═══ PROVIDED RECORDS
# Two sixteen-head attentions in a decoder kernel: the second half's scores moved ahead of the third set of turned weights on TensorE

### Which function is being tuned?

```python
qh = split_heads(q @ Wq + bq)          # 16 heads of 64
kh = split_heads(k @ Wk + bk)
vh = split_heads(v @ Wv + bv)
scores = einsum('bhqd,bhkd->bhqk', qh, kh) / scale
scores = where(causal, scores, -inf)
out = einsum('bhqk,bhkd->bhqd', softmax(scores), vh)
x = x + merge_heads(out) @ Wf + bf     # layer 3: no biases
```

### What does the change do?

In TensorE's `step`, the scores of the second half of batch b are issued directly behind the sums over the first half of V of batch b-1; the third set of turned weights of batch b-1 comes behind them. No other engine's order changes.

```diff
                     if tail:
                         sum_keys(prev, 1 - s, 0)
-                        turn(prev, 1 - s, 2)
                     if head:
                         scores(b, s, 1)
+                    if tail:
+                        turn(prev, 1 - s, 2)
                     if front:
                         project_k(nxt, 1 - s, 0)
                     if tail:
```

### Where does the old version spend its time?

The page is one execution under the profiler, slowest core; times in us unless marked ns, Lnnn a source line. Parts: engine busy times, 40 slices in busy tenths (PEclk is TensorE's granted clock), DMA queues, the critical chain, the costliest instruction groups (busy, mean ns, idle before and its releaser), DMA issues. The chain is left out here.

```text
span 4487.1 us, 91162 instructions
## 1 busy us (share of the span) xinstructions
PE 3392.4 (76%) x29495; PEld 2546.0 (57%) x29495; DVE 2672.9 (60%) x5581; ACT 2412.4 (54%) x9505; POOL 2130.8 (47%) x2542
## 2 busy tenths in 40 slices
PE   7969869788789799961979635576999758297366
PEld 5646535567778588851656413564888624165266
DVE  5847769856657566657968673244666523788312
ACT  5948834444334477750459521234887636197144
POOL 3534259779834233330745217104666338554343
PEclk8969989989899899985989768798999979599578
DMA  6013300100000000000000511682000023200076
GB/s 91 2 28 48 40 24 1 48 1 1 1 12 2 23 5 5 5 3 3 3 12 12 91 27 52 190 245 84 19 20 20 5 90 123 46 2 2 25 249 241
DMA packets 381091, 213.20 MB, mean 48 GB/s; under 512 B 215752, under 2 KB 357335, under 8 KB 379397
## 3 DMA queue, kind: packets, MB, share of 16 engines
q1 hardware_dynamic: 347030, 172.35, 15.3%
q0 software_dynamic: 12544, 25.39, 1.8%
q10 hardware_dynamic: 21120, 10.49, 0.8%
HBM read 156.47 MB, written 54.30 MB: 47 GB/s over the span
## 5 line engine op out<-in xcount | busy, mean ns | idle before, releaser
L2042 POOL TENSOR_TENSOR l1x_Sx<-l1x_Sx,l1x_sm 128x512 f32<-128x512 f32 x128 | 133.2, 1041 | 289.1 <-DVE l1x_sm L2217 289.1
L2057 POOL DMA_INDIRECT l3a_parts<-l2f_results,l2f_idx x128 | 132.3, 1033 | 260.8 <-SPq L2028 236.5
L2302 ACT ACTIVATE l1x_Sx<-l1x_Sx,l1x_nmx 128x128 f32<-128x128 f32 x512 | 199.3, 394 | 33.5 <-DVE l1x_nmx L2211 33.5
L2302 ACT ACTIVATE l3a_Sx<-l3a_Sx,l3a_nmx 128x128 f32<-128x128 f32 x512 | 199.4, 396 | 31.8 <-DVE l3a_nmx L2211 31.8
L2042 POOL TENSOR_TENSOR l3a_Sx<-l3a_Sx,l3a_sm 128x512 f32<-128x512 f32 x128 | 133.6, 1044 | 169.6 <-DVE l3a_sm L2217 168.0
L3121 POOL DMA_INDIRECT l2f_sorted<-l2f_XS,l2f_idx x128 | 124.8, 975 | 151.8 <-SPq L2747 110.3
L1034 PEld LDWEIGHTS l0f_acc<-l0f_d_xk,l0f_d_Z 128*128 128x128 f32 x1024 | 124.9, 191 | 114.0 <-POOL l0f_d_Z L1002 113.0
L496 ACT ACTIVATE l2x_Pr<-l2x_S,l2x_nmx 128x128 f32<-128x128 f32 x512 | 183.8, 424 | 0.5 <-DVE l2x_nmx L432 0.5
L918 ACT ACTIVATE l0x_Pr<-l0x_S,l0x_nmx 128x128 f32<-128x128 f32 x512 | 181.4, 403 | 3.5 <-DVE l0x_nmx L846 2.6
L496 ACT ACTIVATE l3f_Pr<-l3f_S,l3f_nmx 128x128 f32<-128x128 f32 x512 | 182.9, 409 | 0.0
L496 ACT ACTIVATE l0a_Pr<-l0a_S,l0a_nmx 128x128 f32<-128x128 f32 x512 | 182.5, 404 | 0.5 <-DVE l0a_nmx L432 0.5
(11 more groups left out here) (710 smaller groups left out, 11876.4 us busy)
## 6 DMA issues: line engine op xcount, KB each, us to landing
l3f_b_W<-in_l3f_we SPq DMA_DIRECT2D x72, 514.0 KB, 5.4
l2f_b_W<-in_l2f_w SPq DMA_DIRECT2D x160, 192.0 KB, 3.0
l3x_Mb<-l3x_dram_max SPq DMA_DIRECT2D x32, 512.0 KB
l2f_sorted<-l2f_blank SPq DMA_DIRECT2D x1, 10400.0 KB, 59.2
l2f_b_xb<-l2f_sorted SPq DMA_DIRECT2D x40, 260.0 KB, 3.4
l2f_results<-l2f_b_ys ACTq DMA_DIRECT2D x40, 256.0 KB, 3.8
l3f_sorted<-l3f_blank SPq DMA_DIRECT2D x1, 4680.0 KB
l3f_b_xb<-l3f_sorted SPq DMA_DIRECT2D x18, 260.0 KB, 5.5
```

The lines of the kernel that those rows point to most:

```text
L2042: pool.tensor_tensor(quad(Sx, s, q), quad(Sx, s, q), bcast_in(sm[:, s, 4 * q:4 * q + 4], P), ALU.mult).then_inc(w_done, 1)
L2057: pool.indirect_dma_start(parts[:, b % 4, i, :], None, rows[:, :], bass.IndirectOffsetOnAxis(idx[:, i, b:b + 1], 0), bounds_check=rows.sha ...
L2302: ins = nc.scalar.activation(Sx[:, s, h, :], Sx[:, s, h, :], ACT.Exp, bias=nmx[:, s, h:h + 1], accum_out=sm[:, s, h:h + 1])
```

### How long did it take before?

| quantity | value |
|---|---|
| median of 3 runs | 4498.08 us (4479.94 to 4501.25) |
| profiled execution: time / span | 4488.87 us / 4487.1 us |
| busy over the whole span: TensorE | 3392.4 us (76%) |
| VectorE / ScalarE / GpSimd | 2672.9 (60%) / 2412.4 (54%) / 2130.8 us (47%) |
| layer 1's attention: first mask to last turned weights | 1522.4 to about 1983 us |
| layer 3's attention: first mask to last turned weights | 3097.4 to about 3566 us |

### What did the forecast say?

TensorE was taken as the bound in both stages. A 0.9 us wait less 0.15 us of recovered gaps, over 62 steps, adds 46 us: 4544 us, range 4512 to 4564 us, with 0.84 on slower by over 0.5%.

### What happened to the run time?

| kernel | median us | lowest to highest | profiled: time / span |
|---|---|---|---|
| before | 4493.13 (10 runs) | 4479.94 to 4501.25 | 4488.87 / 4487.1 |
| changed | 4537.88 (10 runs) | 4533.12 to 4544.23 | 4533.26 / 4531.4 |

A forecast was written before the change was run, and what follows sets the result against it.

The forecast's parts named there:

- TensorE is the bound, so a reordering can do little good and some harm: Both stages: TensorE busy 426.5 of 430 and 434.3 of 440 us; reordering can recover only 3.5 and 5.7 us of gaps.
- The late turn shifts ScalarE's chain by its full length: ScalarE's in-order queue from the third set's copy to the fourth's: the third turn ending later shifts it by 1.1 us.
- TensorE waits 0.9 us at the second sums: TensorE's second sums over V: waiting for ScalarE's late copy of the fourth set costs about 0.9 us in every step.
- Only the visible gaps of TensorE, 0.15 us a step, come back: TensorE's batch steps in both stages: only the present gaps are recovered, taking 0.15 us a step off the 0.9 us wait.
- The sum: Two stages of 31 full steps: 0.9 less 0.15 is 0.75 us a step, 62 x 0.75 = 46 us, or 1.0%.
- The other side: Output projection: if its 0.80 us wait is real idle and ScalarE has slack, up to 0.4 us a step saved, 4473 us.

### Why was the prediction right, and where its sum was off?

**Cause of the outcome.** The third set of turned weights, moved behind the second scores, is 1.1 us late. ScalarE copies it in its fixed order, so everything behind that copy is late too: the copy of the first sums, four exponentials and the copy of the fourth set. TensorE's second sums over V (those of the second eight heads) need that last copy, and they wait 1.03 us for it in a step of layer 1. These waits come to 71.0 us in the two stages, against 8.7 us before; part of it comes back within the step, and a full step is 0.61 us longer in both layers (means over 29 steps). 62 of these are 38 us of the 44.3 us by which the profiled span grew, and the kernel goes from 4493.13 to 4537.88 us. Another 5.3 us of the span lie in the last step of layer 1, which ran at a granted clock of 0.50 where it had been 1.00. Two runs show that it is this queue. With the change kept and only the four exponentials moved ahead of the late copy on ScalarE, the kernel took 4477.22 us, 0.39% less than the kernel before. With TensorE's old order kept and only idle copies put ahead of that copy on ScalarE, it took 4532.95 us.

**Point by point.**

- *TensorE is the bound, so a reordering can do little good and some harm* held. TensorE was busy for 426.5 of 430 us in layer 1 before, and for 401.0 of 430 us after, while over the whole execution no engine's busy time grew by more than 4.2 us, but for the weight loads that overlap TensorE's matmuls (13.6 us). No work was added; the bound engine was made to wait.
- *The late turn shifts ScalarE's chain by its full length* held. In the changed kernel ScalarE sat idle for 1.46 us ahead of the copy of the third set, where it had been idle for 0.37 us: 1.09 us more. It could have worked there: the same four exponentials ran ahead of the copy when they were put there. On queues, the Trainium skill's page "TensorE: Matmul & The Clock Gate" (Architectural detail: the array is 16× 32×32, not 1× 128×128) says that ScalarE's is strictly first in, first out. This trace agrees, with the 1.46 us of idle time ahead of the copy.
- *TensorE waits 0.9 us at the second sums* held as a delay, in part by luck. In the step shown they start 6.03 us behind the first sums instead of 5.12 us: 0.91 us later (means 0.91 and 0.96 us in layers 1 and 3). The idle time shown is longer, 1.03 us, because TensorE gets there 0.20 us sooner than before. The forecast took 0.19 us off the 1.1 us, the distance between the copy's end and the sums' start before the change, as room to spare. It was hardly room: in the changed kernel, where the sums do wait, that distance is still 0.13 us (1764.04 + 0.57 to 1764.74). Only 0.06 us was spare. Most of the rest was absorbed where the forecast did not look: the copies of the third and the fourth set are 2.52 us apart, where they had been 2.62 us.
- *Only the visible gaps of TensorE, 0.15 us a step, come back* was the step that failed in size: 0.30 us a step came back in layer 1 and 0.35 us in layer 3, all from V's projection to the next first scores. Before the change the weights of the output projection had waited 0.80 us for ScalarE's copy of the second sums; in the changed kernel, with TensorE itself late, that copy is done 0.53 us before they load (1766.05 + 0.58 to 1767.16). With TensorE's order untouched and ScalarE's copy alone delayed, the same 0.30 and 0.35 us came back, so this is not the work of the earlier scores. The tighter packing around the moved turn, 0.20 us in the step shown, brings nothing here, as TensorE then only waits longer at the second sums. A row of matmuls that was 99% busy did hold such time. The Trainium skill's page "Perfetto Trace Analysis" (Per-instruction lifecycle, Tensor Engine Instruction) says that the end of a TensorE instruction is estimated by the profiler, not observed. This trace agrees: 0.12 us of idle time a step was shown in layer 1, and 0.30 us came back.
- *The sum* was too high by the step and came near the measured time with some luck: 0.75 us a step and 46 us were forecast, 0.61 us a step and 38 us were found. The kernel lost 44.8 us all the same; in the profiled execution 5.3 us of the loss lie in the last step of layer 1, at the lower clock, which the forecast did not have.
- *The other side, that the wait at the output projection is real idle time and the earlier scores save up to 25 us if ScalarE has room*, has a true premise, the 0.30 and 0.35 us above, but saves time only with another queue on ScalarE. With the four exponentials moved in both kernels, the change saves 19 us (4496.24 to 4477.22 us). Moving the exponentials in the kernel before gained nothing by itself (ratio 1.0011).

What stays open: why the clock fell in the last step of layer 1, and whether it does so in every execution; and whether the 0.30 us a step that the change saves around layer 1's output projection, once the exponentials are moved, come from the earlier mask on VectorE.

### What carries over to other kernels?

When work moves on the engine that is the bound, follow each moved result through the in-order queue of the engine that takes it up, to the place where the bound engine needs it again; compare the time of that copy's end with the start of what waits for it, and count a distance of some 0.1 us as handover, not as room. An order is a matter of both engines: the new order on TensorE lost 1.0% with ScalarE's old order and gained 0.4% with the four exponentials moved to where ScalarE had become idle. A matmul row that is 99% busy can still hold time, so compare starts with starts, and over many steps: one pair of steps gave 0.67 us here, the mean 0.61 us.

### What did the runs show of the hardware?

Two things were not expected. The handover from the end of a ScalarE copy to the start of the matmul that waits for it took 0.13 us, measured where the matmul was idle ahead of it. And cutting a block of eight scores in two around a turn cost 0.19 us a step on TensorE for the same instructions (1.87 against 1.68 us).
══════
ACTIVITY: Transcribe, exactly and without additions, the lines of the records above, beginning with the line that contains "- The late turn" and ending with the line that contains "- TensorE waits", both included.

ANSWER TO THIS TASK:
- The late turn shifts ScalarE's chain by its full length: ScalarE's in-order queue from the third set's copy to the fourth's: the third turn ending later shifts it by 1.1 us.
- TensorE waits 0.9 us at the second sums: TensorE's second sums over V: waiting for ScalarE's late copy of the fourth set costs about 0.9 us in every step.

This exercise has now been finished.